## WORK TO BE COMPLETED
In full and without change, return each entry.
--- DATASET ENTRIES ---
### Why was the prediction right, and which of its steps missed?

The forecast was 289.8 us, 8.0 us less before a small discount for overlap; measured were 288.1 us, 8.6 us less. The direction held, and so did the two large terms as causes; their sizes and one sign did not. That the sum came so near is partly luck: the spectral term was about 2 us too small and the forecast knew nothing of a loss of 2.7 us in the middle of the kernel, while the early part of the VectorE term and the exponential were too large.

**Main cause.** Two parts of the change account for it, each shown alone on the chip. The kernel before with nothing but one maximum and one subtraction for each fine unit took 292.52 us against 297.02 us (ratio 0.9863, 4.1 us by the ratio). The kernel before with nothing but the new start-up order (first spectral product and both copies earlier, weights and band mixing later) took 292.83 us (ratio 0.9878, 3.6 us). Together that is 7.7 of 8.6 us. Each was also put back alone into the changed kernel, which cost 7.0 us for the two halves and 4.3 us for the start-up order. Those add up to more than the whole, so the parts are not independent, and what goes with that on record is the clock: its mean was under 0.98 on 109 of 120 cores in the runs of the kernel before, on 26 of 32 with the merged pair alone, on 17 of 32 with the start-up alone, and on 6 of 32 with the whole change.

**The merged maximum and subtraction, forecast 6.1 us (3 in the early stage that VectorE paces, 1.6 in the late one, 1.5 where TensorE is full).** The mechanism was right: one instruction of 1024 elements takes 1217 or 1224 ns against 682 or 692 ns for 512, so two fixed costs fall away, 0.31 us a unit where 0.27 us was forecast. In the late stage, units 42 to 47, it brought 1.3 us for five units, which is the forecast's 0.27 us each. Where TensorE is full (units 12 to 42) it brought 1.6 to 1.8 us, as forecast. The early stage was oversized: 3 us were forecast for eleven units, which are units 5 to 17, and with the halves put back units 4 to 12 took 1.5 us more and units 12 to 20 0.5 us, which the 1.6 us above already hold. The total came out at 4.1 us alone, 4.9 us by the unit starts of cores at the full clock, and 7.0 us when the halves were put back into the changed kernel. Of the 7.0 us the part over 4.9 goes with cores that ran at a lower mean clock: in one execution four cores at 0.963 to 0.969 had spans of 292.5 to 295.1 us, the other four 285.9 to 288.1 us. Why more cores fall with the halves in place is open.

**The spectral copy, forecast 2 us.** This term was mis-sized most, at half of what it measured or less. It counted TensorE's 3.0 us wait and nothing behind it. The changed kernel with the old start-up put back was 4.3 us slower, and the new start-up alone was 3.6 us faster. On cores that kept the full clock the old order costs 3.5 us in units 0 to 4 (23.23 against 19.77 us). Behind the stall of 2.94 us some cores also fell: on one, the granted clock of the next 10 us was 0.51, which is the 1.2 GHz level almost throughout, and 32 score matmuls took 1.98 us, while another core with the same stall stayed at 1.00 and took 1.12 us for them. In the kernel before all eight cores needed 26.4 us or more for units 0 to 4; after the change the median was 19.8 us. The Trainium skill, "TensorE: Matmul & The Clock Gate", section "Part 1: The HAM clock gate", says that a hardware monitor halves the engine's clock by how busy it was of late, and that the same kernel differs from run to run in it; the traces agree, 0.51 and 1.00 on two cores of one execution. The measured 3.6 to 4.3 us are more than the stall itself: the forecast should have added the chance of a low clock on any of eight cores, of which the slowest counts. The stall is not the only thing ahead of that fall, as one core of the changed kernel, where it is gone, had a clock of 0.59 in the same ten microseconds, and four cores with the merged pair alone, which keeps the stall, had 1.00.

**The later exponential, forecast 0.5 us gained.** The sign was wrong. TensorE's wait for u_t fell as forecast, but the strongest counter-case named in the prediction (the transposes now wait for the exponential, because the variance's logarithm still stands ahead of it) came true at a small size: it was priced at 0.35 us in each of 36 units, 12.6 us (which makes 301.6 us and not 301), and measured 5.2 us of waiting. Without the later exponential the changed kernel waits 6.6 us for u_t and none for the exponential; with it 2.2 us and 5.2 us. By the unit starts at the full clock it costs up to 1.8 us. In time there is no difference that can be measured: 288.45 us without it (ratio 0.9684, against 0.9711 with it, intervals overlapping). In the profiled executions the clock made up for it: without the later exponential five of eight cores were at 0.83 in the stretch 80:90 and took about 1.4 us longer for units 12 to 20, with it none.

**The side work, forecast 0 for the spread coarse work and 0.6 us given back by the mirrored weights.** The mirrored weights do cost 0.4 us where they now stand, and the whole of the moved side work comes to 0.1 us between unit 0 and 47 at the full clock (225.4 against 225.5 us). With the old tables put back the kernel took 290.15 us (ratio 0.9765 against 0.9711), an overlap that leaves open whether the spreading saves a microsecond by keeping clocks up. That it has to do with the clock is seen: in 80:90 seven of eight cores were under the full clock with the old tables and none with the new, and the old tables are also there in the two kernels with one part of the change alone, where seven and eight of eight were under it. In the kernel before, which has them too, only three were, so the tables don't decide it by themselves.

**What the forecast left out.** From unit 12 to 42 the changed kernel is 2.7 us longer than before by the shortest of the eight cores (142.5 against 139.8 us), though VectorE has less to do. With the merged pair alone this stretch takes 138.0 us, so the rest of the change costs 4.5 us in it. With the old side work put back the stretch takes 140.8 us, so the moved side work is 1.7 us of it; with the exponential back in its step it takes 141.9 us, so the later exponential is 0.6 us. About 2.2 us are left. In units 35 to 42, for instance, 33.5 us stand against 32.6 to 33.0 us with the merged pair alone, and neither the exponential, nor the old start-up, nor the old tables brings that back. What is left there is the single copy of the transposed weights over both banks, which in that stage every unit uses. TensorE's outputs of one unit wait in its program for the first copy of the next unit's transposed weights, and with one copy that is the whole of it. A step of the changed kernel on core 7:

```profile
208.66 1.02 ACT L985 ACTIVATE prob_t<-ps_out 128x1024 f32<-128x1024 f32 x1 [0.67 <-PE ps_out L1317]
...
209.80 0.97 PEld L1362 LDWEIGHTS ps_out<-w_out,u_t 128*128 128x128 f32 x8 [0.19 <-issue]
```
---
## REPLY TO THE EXERCISE
### Why was the prediction right, and which of its steps missed?

The forecast was 289.8 us, 8.0 us less before a small discount for overlap; measured were 288.1 us, 8.6 us less. The direction held, and so did the two large terms as causes; their sizes and one sign did not. That the sum came so near is partly luck: the spectral term was about 2 us too small and the forecast knew nothing of a loss of 2.7 us in the middle of the kernel, while the early part of the VectorE term and the exponential were too large.

**Main cause.** Two parts of the change account for it, each shown alone on the chip. The kernel before with nothing but one maximum and one subtraction for each fine unit took 292.52 us against 297.02 us (ratio 0.9863, 4.1 us by the ratio). The kernel before with nothing but the new start-up order (first spectral product and both copies earlier, weights and band mixing later) took 292.83 us (ratio 0.9878, 3.6 us). Together that is 7.7 of 8.6 us. Each was also put back alone into the changed kernel, which cost 7.0 us for the two halves and 4.3 us for the start-up order. Those add up to more than the whole, so the parts are not independent, and what goes with that on record is the clock: its mean was under 0.98 on 109 of 120 cores in the runs of the kernel before, on 26 of 32 with the merged pair alone, on 17 of 32 with the start-up alone, and on 6 of 32 with the whole change.

**The merged maximum and subtraction, forecast 6.1 us (3 in the early stage that VectorE paces, 1.6 in the late one, 1.5 where TensorE is full).** The mechanism was right: one instruction of 1024 elements takes 1217 or 1224 ns against 682 or 692 ns for 512, so two fixed costs fall away, 0.31 us a unit where 0.27 us was forecast. In the late stage, units 42 to 47, it brought 1.3 us for five units, which is the forecast's 0.27 us each. Where TensorE is full (units 12 to 42) it brought 1.6 to 1.8 us, as forecast. The early stage was oversized: 3 us were forecast for eleven units, which are units 5 to 17, and with the halves put back units 4 to 12 took 1.5 us more and units 12 to 20 0.5 us, which the 1.6 us above already hold. The total came out at 4.1 us alone, 4.9 us by the unit starts of cores at the full clock, and 7.0 us when the halves were put back into the changed kernel. Of the 7.0 us the part over 4.9 goes with cores that ran at a lower mean clock: in one execution four cores at 0.963 to 0.969 had spans of 292.5 to 295.1 us, the other four 285.9 to 288.1 us. Why more cores fall with the halves in place is open.

**The spectral copy, forecast 2 us.** This term was mis-sized most, at half of what it measured or less. It counted TensorE's 3.0 us wait and nothing behind it. The changed kernel with the old start-up put back was 4.3 us slower, and the new start-up alone was 3.6 us faster. On cores that kept the full clock the old order costs 3.5 us in units 0 to 4 (23.23 against 19.77 us). Behind the stall of 2.94 us some cores also fell: on one, the granted clock of the next 10 us was 0.51, which is the 1.2 GHz level almost throughout, and 32 score matmuls took 1.98 us, while another core with the same stall stayed at 1.00 and took 1.12 us for them. In the kernel before all eight cores needed 26.4 us or more for units 0 to 4; after the change the median was 19.8 us. The Trainium skill, "TensorE: Matmul & The Clock Gate", section "Part 1: The HAM clock gate", says that a hardware monitor halves the engine's clock by how busy it was of late, and that the same kernel differs from run to run in it; the traces agree, 0.51 and 1.00 on two cores of one execution. The measured 3.6 to 4.3 us are more than the stall itself: the forecast should have added the chance of a low clock on any of eight cores, of which the slowest counts. The stall is not the only thing ahead of that fall, as one core of the changed kernel, where it is gone, had a clock of 0.59 in the same ten microseconds, and four cores with the merged pair alone, which keeps the stall, had 1.00.

**The later exponential, forecast 0.5 us gained.** The sign was wrong. TensorE's wait for u_t fell as forecast, but the strongest counter-case named in the prediction (the transposes now wait for the exponential, because the variance's logarithm still stands ahead of it) came true at a small size: it was priced at 0.35 us in each of 36 units, 12.6 us (which makes 301.6 us and not 301), and measured 5.2 us of waiting. Without the later exponential the changed kernel waits 6.6 us for u_t and none for the exponential; with it 2.2 us and 5.2 us. By the unit starts at the full clock it costs up to 1.8 us. In time there is no difference that can be measured: 288.45 us without it (ratio 0.9684, against 0.9711 with it, intervals overlapping). In the profiled executions the clock made up for it: without the later exponential five of eight cores were at 0.83 in the stretch 80:90 and took about 1.4 us longer for units 12 to 20, with it none.

**The side work, forecast 0 for the spread coarse work and 0.6 us given back by the mirrored weights.** The mirrored weights do cost 0.4 us where they now stand, and the whole of the moved side work comes to 0.1 us between unit 0 and 47 at the full clock (225.4 against 225.5 us). With the old tables put back the kernel took 290.15 us (ratio 0.9765 against 0.9711), an overlap that leaves open whether the spreading saves a microsecond by keeping clocks up. That it has to do with the clock is seen: in 80:90 seven of eight cores were under the full clock with the old tables and none with the new, and the old tables are also there in the two kernels with one part of the change alone, where seven and eight of eight were under it. In the kernel before, which has them too, only three were, so the tables don't decide it by themselves.

**What the forecast left out.** From unit 12 to 42 the changed kernel is 2.7 us longer than before by the shortest of the eight cores (142.5 against 139.8 us), though VectorE has less to do. With the merged pair alone this stretch takes 138.0 us, so the rest of the change costs 4.5 us in it. With the old side work put back the stretch takes 140.8 us, so the moved side work is 1.7 us of it; with the exponential back in its step it takes 141.9 us, so the later exponential is 0.6 us. About 2.2 us are left. In units 35 to 42, for instance, 33.5 us stand against 32.6 to 33.0 us with the merged pair alone, and neither the exponential, nor the old start-up, nor the old tables brings that back. What is left there is the single copy of the transposed weights over both banks, which in that stage every unit uses. TensorE's outputs of one unit wait in its program for the first copy of the next unit's transposed weights, and with one copy that is the whole of it. A step of the changed kernel on core 7:

```profile
208.66 1.02 ACT L985 ACTIVATE prob_t<-ps_out 128x1024 f32<-128x1024 f32 x1 [0.67 <-PE ps_out L1317]
...
209.80 0.97 PEld L1362 LDWEIGHTS ps_out<-w_out,u_t 128*128 128x128 f32 x8 [0.19 <-issue]
```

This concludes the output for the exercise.